How To Read Way Faster

How To Read Way Faster

Just because you’re not a bookworm doesn’t mean you don’t read. Actually if you think about it, we spend most of our time reading SOMETHING. Text messages, news articles, websites, magazines…these are all examples of things we read daily. 

So why not improve your reading? Imagine being able to read everything twice as fast and remember it even better than before.

Well sorry if this disappoints you, but the secret to reading faster isn’t some magical technique. It mostly involves breaking the poor habits that are slowing you down.  

Here’s some bad habits you need to quit that are holding you back. 

Change Your Attitude Towards Reading

Instead of approaching a book thinking, “Ugh, here’s some more useless garbage I have to read” tell yourself “What could I gain from reading this? I love learning and I could learn something valuable here”.

It’s not about confessing your secret obsession with financial accounting (or whatever subject it is), it’s about always keeping an open mind as to what you can learn.

This mindshift alone will get you more motivated to read and follow these tips. Your attitude matters! 

Avoid Regression

You know when you skip back a few sentences to make sure you read that part right...yeah, stop doing that. This is unnecessary most of the time and it interrupts the flow of what you’re reading. 

As dorky as you might look, use a pointer to guide your eyes along the line that you’re reading so you keep moving forward. 

You can use a pen or just your finger.

If you want to increase your pace then just move the pointer faster and your brain will automatically read faster to try and keep up with it. 

Don’t Read Word-by-Word

Almost everyone is guilty of this habit since it’s how we learned to read in the first place: one-word-at-a-time. However, focusing on individual words can often make you miss the overall concept of what’s being said. 

How are you reading this paragraph right now? Are your reading each distinct word or in blocks of 2, 3, or 4 words at a time? 

Practice expanding the amount of words you read at a time by holding the text a little further from your eyes.This helps you begin to see chunks of words instead of distinct units. 

Naturally, the more words you process at a time, the faster you will read! 

Stop Saying Words in Your Head (Sub-vocalization)

How many times have you caught yourself mouthing the words you are reading or even whispering them to yourself?

This is called sub-vocalization, and it actually takes up a lot more time than needed because your brain understands a word much faster than you can say it. 
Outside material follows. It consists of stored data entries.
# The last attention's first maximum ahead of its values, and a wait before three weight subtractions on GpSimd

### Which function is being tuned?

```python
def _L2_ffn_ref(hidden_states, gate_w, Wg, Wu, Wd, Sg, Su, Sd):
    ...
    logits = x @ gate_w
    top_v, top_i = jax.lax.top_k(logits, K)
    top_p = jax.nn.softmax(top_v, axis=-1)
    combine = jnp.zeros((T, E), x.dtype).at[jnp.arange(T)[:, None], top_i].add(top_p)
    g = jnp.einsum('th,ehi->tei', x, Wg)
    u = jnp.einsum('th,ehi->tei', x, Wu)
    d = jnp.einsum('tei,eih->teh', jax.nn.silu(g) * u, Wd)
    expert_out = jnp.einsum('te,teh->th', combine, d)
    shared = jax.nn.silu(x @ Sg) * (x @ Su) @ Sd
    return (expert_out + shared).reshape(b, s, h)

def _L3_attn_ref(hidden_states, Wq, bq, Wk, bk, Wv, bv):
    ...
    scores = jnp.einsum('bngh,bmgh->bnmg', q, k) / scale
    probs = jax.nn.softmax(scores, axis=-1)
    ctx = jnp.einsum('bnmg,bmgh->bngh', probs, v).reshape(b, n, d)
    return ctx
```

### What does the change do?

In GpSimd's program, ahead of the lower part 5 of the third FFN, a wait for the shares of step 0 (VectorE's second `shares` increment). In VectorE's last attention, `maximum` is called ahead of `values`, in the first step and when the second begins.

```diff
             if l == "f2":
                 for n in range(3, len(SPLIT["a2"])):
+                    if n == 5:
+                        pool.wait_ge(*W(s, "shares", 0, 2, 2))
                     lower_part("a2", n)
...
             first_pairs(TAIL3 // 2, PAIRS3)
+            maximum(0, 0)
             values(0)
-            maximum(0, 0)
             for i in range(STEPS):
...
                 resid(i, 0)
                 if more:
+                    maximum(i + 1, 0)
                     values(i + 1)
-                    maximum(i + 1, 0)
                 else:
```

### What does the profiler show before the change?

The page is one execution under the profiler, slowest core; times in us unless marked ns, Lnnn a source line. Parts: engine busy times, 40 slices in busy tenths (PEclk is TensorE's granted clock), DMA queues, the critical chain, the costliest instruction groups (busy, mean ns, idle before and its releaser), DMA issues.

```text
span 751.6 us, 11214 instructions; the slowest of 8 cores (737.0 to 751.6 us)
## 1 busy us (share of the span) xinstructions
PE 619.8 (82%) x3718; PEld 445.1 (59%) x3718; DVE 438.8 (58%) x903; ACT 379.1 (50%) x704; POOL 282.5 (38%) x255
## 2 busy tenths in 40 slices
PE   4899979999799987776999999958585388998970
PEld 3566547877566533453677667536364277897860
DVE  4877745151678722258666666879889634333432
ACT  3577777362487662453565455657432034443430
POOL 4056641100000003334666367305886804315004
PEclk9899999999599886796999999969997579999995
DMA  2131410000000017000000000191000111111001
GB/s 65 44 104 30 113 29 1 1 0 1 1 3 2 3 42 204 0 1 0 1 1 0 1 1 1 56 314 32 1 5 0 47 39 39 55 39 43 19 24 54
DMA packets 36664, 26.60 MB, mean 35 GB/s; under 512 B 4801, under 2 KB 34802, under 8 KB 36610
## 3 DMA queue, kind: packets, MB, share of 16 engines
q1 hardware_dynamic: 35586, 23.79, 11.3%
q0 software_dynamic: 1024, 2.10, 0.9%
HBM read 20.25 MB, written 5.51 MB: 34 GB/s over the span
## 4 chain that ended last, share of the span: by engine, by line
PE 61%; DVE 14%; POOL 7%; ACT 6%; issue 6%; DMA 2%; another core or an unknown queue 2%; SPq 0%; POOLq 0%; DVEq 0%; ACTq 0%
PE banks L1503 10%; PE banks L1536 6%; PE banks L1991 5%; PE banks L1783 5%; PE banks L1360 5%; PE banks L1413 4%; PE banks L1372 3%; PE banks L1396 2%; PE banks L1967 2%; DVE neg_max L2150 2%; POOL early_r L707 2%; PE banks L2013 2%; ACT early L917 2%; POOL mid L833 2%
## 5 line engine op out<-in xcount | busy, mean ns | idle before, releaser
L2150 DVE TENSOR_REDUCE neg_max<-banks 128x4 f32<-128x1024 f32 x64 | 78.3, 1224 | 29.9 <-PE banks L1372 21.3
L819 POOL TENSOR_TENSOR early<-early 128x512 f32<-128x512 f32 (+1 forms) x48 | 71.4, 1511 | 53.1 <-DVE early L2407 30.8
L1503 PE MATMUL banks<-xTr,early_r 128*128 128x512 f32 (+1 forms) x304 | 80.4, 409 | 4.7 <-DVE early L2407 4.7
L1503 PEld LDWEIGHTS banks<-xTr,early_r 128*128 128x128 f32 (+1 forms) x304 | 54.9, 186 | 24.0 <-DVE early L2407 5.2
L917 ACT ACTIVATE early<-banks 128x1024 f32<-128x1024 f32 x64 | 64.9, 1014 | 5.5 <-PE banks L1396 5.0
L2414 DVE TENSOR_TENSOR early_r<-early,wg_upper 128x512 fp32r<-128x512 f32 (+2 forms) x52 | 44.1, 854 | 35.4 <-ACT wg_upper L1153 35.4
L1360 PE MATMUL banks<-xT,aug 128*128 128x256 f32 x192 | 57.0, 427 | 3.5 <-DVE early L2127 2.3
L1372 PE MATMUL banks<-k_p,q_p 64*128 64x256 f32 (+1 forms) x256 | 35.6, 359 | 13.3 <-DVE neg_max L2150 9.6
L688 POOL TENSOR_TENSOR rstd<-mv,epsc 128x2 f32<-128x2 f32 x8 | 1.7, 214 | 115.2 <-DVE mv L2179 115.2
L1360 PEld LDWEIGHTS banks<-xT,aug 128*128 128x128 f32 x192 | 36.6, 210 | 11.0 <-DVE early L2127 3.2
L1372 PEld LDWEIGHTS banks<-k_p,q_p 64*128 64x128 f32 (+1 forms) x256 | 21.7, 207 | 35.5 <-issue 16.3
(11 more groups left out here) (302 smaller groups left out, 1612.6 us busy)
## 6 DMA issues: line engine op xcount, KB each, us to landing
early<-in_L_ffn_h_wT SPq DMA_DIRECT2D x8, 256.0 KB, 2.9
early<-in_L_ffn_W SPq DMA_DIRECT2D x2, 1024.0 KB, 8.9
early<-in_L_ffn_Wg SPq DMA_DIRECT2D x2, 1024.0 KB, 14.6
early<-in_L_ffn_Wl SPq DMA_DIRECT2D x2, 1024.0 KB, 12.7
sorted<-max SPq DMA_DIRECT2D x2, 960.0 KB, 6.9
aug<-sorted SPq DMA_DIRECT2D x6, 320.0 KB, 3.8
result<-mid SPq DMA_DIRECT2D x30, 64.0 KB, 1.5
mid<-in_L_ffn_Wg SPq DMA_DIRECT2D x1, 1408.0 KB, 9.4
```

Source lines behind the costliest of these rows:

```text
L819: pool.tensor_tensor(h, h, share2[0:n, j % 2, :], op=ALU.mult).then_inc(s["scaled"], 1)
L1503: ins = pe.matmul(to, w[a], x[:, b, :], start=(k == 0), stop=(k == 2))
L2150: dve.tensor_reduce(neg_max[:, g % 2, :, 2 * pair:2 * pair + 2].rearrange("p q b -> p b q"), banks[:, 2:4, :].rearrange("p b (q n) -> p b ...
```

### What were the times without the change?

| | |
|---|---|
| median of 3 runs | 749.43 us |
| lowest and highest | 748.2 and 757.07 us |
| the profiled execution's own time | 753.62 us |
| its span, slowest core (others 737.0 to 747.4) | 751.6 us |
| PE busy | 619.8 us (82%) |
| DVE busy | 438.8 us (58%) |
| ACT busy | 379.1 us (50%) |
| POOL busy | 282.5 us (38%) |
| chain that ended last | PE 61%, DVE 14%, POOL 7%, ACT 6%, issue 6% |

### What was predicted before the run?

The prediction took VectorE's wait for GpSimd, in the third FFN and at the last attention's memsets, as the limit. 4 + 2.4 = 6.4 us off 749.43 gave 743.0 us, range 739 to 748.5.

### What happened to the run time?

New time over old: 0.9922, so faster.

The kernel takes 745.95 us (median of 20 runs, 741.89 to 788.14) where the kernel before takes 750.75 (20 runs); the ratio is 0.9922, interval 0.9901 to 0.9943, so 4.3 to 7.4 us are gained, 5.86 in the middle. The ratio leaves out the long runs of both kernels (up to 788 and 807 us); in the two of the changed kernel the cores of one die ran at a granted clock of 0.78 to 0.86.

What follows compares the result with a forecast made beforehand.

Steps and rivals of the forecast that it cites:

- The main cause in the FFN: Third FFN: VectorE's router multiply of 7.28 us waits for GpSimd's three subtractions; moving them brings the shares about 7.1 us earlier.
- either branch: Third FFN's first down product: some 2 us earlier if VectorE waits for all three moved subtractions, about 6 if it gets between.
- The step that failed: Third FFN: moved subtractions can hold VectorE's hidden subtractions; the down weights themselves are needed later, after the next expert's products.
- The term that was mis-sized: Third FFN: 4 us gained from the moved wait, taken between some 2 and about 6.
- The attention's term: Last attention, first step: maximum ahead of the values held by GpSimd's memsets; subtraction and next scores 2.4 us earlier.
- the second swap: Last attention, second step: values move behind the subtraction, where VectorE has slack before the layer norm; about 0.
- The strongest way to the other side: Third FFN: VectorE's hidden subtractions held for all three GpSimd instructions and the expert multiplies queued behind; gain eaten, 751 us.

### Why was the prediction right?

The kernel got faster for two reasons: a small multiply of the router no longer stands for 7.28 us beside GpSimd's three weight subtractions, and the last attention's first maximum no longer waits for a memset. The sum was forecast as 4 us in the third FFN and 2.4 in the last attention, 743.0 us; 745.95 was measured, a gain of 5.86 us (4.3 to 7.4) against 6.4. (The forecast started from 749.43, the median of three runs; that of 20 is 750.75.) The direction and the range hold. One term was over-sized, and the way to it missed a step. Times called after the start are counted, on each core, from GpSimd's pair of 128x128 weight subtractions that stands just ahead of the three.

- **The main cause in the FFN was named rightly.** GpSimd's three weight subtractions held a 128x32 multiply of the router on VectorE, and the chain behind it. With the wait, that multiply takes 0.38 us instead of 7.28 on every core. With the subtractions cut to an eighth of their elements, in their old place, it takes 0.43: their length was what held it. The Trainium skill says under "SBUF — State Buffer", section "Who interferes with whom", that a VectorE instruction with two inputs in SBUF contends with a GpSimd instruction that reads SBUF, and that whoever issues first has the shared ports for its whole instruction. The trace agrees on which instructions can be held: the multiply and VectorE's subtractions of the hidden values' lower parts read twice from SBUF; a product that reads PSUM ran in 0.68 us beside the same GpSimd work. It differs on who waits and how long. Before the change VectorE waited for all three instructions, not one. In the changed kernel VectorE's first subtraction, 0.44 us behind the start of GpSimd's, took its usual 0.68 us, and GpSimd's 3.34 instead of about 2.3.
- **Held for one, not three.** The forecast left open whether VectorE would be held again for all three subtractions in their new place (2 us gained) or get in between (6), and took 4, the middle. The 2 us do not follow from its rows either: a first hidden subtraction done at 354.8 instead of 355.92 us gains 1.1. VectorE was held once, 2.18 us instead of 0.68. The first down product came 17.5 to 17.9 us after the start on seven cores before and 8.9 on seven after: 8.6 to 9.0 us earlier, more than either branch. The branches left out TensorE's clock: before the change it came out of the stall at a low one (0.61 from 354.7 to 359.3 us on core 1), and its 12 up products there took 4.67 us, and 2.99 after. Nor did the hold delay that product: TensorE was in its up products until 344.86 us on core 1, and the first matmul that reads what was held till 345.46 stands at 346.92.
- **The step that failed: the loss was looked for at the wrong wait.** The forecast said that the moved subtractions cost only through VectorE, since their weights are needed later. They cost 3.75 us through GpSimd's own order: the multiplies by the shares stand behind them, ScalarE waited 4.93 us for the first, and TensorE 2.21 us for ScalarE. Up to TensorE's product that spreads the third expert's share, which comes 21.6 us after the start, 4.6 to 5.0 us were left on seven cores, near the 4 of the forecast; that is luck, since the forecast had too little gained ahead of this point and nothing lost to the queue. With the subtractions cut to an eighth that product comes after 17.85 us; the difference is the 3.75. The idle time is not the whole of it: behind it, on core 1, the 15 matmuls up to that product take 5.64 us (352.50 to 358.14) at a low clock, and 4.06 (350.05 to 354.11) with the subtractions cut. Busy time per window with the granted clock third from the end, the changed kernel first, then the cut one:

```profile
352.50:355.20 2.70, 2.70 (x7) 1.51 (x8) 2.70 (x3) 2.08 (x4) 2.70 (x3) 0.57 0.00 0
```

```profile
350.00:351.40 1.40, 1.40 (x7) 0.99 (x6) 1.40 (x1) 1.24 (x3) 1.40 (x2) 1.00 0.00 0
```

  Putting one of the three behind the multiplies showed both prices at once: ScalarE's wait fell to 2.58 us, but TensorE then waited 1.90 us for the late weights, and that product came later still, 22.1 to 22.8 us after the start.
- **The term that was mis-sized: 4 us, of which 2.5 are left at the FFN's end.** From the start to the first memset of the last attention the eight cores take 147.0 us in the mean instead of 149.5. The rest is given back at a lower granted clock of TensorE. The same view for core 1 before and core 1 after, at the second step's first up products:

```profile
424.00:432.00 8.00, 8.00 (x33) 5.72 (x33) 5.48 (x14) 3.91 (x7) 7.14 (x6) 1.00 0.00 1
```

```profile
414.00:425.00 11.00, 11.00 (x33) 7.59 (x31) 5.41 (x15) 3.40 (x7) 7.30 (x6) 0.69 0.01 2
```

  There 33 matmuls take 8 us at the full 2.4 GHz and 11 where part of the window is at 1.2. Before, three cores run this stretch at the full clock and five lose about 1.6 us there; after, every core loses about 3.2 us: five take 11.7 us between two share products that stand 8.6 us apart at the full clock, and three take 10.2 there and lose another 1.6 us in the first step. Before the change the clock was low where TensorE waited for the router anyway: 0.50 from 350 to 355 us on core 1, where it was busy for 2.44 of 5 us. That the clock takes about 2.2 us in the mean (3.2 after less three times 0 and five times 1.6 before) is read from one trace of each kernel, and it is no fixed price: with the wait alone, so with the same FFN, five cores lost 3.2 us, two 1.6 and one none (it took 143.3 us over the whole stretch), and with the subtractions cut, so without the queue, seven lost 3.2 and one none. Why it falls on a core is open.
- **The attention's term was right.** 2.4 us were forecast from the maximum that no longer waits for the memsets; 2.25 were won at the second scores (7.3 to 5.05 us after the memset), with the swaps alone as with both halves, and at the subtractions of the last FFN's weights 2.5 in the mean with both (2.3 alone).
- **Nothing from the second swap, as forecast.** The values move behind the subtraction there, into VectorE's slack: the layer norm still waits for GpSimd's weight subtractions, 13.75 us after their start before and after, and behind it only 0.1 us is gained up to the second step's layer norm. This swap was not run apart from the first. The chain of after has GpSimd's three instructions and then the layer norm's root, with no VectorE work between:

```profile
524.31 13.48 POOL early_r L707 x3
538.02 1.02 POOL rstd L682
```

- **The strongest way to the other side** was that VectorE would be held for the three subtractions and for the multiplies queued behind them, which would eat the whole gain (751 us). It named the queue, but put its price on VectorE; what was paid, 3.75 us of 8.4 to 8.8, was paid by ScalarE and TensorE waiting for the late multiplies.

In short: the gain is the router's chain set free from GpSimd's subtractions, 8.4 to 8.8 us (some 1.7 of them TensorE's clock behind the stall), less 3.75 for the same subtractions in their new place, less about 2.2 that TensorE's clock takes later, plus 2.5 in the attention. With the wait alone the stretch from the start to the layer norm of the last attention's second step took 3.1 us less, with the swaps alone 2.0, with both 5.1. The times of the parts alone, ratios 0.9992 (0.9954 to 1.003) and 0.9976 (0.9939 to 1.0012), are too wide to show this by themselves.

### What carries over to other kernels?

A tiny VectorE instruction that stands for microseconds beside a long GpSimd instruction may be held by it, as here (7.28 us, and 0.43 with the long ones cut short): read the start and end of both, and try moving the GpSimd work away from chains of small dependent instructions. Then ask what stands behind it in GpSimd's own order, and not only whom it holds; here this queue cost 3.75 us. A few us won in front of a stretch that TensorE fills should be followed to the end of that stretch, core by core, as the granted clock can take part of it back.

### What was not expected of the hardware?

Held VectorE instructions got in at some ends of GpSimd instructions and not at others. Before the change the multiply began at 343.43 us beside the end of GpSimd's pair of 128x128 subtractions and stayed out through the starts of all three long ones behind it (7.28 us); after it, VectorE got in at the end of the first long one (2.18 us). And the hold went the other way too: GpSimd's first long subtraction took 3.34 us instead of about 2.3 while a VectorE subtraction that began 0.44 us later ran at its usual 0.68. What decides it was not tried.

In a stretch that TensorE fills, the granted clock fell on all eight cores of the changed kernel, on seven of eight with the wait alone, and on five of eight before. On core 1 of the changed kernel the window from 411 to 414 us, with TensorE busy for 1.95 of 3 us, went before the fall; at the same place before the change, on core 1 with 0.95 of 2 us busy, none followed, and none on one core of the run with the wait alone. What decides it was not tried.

When you do this, you’re basically limited to reading at the same pace as talking, and your brain can do MUCH better than that.

Eliminating this habit alone will increase your reading speed by an astonishing amount. 
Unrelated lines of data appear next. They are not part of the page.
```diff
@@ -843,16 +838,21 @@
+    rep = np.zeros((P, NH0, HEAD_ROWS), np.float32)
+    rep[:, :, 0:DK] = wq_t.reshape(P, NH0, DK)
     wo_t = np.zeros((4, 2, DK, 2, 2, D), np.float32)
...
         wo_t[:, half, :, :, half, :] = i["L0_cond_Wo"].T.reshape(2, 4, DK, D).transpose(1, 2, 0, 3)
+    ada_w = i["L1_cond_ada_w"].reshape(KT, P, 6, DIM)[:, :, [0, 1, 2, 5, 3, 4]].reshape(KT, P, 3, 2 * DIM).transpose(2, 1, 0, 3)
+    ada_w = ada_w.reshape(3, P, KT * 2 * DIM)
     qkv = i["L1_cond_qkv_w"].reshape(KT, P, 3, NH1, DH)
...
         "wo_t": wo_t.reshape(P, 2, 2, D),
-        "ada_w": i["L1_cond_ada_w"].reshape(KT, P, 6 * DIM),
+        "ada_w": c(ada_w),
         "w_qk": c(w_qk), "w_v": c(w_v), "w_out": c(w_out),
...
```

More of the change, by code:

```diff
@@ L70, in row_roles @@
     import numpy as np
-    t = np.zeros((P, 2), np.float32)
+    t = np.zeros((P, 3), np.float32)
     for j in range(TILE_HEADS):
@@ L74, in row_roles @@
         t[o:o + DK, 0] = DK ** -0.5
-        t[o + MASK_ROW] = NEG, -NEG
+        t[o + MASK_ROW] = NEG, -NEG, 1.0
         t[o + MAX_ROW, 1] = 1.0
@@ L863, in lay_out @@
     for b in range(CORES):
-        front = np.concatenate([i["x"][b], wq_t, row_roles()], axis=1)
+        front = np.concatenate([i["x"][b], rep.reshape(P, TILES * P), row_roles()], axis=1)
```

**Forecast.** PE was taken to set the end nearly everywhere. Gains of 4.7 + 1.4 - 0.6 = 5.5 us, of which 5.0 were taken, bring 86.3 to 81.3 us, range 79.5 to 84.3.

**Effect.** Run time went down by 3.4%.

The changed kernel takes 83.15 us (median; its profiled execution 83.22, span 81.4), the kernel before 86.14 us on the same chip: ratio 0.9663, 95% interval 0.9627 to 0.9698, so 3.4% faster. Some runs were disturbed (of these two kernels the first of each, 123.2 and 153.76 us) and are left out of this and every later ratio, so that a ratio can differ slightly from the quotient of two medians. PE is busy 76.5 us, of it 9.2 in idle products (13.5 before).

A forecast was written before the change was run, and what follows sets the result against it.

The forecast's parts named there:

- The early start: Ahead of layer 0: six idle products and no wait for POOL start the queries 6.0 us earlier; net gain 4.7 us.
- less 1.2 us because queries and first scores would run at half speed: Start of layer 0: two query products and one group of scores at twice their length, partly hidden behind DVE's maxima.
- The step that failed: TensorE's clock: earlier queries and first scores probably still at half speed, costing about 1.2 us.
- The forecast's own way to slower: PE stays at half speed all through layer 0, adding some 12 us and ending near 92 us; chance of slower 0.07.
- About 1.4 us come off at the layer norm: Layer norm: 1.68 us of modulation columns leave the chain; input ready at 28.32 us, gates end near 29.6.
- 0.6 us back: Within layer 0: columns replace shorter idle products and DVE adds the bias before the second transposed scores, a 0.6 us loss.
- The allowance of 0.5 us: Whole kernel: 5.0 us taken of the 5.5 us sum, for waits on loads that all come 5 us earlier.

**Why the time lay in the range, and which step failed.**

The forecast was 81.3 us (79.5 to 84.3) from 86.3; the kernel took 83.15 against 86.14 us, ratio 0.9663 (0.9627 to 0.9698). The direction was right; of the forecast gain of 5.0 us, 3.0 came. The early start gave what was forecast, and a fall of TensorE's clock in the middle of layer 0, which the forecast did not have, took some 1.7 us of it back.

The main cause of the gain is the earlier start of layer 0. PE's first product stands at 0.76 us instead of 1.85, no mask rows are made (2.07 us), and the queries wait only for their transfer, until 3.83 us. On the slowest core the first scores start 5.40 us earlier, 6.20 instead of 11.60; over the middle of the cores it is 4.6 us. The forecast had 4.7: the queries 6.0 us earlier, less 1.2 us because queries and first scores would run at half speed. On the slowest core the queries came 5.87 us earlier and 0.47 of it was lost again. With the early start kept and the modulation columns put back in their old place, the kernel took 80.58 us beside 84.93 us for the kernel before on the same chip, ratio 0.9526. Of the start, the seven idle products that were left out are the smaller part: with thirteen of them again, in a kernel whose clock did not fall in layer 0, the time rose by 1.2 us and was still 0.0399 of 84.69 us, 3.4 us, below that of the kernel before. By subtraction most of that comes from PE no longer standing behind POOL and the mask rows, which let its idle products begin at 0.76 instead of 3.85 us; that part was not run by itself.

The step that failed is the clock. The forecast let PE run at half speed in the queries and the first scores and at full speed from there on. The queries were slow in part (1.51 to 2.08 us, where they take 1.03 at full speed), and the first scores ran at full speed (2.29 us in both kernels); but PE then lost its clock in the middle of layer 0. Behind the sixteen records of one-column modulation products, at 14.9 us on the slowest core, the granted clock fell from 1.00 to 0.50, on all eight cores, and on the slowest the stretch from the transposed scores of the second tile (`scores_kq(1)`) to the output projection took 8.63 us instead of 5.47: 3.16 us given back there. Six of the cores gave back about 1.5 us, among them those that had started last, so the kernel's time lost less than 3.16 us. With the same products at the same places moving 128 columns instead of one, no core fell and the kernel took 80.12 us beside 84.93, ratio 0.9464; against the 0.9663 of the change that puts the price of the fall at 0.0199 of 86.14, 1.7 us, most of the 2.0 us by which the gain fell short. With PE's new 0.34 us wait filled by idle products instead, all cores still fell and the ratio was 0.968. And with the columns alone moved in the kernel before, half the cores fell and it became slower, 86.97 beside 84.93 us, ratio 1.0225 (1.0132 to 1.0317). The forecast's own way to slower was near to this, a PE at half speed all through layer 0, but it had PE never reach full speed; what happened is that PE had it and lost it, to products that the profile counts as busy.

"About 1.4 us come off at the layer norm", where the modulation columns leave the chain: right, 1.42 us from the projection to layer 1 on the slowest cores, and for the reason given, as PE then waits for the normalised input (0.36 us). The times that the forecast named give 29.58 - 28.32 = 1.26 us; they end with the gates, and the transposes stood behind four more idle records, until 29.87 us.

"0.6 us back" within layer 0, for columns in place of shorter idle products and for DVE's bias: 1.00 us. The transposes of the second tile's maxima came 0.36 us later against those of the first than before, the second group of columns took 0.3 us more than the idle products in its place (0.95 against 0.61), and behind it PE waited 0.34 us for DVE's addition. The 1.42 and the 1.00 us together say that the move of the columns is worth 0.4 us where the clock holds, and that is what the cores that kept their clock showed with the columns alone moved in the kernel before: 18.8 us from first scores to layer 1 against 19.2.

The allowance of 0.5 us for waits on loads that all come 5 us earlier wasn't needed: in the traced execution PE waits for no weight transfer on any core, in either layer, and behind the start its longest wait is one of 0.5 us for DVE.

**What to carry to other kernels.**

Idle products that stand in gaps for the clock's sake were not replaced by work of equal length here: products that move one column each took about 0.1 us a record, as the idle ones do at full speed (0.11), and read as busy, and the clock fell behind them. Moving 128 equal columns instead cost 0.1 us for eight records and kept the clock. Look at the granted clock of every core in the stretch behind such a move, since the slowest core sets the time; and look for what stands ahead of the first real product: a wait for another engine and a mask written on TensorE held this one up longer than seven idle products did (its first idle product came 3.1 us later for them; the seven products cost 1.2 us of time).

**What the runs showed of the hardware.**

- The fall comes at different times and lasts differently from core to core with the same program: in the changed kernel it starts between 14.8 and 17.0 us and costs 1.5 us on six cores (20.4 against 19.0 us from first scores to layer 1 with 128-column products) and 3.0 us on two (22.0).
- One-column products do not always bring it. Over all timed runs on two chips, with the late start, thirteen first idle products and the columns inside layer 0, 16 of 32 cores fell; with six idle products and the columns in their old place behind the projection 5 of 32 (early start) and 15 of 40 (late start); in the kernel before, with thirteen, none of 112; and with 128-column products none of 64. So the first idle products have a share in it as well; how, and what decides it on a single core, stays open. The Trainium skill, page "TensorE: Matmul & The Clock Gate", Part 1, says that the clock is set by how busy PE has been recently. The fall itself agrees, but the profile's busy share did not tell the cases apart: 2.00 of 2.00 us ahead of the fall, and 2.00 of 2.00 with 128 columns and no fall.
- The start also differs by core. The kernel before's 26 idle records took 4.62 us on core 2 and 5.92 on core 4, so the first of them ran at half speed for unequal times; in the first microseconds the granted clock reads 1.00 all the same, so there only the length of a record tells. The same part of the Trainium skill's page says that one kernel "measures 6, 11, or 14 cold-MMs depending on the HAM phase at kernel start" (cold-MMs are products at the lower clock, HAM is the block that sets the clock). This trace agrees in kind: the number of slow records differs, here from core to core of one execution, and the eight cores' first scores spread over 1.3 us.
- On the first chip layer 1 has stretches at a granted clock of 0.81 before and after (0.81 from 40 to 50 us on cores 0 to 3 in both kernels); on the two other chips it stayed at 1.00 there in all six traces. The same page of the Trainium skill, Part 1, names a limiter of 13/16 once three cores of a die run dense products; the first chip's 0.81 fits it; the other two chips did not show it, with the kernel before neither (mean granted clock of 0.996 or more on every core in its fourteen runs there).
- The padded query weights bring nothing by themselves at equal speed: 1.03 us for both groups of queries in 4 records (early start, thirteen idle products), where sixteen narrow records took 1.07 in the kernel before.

Who Says You Have to Read In Order?

Naturally, we read right to left and then downwards line-by-line. But most of the time there is more information presented than you actually need to know, and so reading every single thing becomes a waste of time. 

Scan the page for headings, phrases in bold, and bullet points. These are usually what contain the core information. 

There’s no law saying you have to read something in the exact order the author wants you to! Skim the fluff and soak in the key material


Hopefully you’re noticing that this is a common tip whenever you want to become more efficient at something.

Of course it’s hard to read when the TV is on, your phone keeps going off or there’s people talking all around you.

This is especially true for speed reading which requires even more concentration. 

Watch out for internal distractions too. Inner thoughts like rehashing a recent encounter or wondering what you’re going to do tonight is exactly what causes the “eyes moving down the page but not processing a single word” syndrome. 

*Word of caution: not everything should be read quickly. If there is something where you need to understand the message completely, analyze thoroughly, or memorize the information then speed reading is probably not the best approach. 

This usually goes for legal documents, a draft essay or even the emails you get from a loved one. These are better read completely, sub-vocalizations and all. 

Of course, like any skill, speed reading will take practice, practice, and more practice.... so try starting with some easy material like an entertaining article or a novel.